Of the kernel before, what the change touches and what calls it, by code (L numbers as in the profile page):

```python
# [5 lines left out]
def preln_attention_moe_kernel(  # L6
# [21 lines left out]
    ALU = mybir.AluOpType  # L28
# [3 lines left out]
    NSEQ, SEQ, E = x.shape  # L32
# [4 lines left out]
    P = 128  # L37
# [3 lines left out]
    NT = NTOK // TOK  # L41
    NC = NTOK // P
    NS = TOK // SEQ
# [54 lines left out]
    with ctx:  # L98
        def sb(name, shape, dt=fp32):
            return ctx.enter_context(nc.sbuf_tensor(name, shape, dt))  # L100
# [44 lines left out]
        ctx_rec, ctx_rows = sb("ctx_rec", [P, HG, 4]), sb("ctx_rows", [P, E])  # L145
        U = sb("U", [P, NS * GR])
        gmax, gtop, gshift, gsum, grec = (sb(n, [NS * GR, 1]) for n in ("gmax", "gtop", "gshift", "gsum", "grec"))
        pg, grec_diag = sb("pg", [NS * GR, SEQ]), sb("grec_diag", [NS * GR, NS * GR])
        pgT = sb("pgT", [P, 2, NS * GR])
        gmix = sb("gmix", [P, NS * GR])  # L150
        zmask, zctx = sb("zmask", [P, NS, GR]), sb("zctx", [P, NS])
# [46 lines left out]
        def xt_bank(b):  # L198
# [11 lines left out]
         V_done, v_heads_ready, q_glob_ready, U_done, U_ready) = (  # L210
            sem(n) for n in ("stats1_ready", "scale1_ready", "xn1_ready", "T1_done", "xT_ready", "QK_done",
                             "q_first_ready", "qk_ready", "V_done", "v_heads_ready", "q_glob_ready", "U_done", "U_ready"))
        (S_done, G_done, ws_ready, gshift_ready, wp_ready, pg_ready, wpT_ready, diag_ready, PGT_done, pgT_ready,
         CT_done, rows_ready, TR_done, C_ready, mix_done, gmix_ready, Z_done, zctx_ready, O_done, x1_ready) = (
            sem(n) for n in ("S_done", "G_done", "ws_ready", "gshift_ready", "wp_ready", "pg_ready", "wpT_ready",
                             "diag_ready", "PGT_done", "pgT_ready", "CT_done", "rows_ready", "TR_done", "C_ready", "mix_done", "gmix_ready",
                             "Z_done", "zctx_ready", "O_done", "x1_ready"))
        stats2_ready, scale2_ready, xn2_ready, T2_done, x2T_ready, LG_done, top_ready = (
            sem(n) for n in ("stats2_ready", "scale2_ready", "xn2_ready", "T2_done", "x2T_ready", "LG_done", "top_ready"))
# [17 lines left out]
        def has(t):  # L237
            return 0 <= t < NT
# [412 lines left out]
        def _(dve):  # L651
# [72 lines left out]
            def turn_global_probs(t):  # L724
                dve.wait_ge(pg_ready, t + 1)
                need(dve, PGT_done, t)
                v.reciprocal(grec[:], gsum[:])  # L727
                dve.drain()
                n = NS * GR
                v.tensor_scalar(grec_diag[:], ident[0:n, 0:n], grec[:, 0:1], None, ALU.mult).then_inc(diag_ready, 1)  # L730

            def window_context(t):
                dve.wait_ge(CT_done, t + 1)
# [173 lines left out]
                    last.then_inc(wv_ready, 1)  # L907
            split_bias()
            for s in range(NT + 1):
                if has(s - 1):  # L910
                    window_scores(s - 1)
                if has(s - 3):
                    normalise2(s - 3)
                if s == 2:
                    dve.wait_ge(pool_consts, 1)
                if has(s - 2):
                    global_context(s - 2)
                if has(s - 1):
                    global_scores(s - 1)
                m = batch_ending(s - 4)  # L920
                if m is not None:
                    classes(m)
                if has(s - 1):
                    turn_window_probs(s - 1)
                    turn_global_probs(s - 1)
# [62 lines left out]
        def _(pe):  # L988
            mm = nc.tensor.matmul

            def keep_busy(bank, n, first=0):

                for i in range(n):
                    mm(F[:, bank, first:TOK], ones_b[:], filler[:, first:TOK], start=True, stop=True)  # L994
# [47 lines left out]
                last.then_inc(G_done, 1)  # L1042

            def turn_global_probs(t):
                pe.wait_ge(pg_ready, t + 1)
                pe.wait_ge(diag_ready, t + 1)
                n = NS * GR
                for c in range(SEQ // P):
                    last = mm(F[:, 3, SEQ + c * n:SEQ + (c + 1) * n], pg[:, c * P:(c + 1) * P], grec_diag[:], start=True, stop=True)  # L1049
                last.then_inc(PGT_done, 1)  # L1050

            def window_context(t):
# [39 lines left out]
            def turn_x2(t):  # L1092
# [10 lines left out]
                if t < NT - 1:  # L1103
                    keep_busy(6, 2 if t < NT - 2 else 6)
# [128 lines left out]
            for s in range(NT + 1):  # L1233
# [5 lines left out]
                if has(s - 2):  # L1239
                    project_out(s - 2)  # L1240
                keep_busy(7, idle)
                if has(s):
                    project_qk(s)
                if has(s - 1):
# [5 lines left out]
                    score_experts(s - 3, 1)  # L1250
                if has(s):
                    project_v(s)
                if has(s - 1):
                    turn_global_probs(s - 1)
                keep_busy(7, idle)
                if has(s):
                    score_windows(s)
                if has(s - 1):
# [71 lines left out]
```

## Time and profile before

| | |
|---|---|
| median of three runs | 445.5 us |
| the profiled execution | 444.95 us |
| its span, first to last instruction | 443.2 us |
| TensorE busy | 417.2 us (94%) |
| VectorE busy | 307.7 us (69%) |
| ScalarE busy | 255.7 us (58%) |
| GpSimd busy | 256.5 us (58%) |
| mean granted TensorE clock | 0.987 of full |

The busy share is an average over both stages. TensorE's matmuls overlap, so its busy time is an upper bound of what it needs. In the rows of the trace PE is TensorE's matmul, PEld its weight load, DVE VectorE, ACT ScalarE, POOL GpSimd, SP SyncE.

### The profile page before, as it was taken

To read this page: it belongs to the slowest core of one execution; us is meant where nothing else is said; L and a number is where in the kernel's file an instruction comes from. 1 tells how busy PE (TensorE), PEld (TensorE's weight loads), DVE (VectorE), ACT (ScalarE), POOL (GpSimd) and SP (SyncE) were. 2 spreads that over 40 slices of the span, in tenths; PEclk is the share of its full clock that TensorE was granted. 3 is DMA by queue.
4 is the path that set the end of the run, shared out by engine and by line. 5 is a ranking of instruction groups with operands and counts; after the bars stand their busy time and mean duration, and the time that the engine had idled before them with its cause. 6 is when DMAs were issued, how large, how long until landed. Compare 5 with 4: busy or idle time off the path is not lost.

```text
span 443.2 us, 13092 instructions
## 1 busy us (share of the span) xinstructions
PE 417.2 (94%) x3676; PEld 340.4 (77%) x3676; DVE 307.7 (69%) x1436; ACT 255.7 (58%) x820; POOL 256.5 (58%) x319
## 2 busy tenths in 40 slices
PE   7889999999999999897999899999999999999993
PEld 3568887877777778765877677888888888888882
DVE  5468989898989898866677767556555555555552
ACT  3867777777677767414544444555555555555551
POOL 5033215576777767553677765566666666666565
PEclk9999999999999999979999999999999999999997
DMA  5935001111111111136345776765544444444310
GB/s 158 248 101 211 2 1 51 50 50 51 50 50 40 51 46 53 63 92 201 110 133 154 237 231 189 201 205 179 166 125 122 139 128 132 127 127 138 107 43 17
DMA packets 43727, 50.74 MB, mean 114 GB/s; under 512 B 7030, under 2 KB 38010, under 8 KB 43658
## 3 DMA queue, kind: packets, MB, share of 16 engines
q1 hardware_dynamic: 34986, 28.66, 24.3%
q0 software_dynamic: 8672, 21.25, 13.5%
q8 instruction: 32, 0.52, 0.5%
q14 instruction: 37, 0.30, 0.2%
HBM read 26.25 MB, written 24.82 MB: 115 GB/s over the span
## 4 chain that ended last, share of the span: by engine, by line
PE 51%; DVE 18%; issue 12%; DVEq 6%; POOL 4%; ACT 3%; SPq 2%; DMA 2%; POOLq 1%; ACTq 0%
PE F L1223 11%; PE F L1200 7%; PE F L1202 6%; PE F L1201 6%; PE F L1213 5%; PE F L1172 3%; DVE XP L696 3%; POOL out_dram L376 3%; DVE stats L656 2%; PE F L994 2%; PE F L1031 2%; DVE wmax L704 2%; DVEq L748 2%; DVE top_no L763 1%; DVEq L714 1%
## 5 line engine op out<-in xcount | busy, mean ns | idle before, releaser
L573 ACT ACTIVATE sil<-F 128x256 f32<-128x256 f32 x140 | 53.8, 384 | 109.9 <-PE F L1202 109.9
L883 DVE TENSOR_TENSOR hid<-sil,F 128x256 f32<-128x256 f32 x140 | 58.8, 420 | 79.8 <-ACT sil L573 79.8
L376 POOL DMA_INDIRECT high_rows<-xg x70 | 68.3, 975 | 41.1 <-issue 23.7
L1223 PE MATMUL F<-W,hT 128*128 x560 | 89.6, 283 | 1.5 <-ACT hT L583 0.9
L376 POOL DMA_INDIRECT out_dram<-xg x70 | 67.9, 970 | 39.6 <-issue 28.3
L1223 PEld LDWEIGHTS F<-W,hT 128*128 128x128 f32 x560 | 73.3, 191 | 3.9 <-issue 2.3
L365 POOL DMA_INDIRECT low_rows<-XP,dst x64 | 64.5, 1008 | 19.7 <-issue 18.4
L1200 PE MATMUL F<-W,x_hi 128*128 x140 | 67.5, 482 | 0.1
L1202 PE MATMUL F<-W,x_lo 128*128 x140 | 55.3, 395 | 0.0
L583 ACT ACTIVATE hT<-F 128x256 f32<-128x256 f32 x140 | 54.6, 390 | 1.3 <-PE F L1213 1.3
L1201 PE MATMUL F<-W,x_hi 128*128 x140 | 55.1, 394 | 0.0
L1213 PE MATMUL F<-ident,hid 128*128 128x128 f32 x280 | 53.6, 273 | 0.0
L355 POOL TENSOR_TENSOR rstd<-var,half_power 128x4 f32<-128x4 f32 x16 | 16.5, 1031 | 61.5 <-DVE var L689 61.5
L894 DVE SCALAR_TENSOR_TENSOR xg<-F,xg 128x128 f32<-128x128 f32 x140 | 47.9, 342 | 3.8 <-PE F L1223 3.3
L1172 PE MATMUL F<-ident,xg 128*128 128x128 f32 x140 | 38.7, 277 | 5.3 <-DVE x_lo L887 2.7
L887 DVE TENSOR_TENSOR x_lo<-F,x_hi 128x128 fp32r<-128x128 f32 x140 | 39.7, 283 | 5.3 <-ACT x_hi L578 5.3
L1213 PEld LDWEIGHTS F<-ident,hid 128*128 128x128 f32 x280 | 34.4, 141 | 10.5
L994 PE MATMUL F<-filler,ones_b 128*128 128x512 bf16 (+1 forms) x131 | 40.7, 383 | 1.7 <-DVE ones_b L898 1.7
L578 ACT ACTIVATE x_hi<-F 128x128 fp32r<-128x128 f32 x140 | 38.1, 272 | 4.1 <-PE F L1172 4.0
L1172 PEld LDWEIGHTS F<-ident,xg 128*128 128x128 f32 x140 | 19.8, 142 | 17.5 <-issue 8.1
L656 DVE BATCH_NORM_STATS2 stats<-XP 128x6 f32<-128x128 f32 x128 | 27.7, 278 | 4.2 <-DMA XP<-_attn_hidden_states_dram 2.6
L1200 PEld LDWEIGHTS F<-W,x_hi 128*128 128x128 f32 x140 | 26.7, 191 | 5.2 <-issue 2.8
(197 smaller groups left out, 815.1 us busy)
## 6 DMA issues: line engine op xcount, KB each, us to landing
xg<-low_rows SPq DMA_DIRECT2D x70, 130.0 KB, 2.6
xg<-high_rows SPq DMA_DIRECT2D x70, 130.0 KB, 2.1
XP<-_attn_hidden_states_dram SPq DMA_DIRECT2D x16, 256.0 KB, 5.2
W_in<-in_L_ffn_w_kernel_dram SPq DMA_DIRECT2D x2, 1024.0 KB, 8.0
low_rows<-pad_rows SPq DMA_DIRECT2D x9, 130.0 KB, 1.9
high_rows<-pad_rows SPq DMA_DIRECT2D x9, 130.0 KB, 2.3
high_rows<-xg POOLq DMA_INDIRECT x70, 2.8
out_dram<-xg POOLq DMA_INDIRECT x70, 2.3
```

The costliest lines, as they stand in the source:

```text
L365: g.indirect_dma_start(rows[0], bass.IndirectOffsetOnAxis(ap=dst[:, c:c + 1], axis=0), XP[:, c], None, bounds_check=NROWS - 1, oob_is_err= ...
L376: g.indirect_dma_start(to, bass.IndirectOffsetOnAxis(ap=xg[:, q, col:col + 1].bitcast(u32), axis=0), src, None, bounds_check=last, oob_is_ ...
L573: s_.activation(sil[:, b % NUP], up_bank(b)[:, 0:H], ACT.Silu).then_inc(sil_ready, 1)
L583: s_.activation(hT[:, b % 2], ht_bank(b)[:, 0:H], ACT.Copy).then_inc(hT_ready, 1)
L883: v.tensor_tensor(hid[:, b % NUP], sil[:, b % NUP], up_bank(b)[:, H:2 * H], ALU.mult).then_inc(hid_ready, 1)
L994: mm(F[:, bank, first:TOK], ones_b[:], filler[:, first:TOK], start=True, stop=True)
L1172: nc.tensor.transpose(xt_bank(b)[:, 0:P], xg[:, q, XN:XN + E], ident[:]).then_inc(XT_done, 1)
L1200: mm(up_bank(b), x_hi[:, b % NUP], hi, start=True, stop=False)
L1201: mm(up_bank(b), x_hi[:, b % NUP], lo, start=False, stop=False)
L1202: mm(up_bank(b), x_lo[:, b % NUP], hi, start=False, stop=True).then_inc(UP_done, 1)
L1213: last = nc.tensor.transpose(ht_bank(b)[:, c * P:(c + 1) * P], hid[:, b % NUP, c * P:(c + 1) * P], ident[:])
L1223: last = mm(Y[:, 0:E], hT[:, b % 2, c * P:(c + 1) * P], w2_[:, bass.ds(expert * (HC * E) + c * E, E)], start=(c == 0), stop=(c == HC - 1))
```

******************************

## Work instruction
Please copy out each line in the entries that mentions the string "TensorE".

## Result for this task
| TensorE busy | 417.2 us (94%) |
| mean granted TensorE clock | 0.987 of full |
The busy share is an average over both stages. TensorE's matmuls overlap, so its busy time is an upper bound of what it needs. In the rows of the trace PE is TensorE's matmul, PEld its weight load, DVE VectorE, ACT ScalarE, POOL GpSimd, SP SyncE.
To read this page: it belongs to the slowest core of one execution; us is meant where nothing else is said; L and a number is where in the kernel's file an instruction comes from. 1 tells how busy PE (TensorE), PEld (TensorE's weight loads), DVE (VectorE), ACT (ScalarE), POOL (GpSimd) and SP (SyncE) were. 2 spreads that over 40 slices of the span, in tenths; PEclk is the share of its full clock that TensorE was granted. 3 is DMA by queue.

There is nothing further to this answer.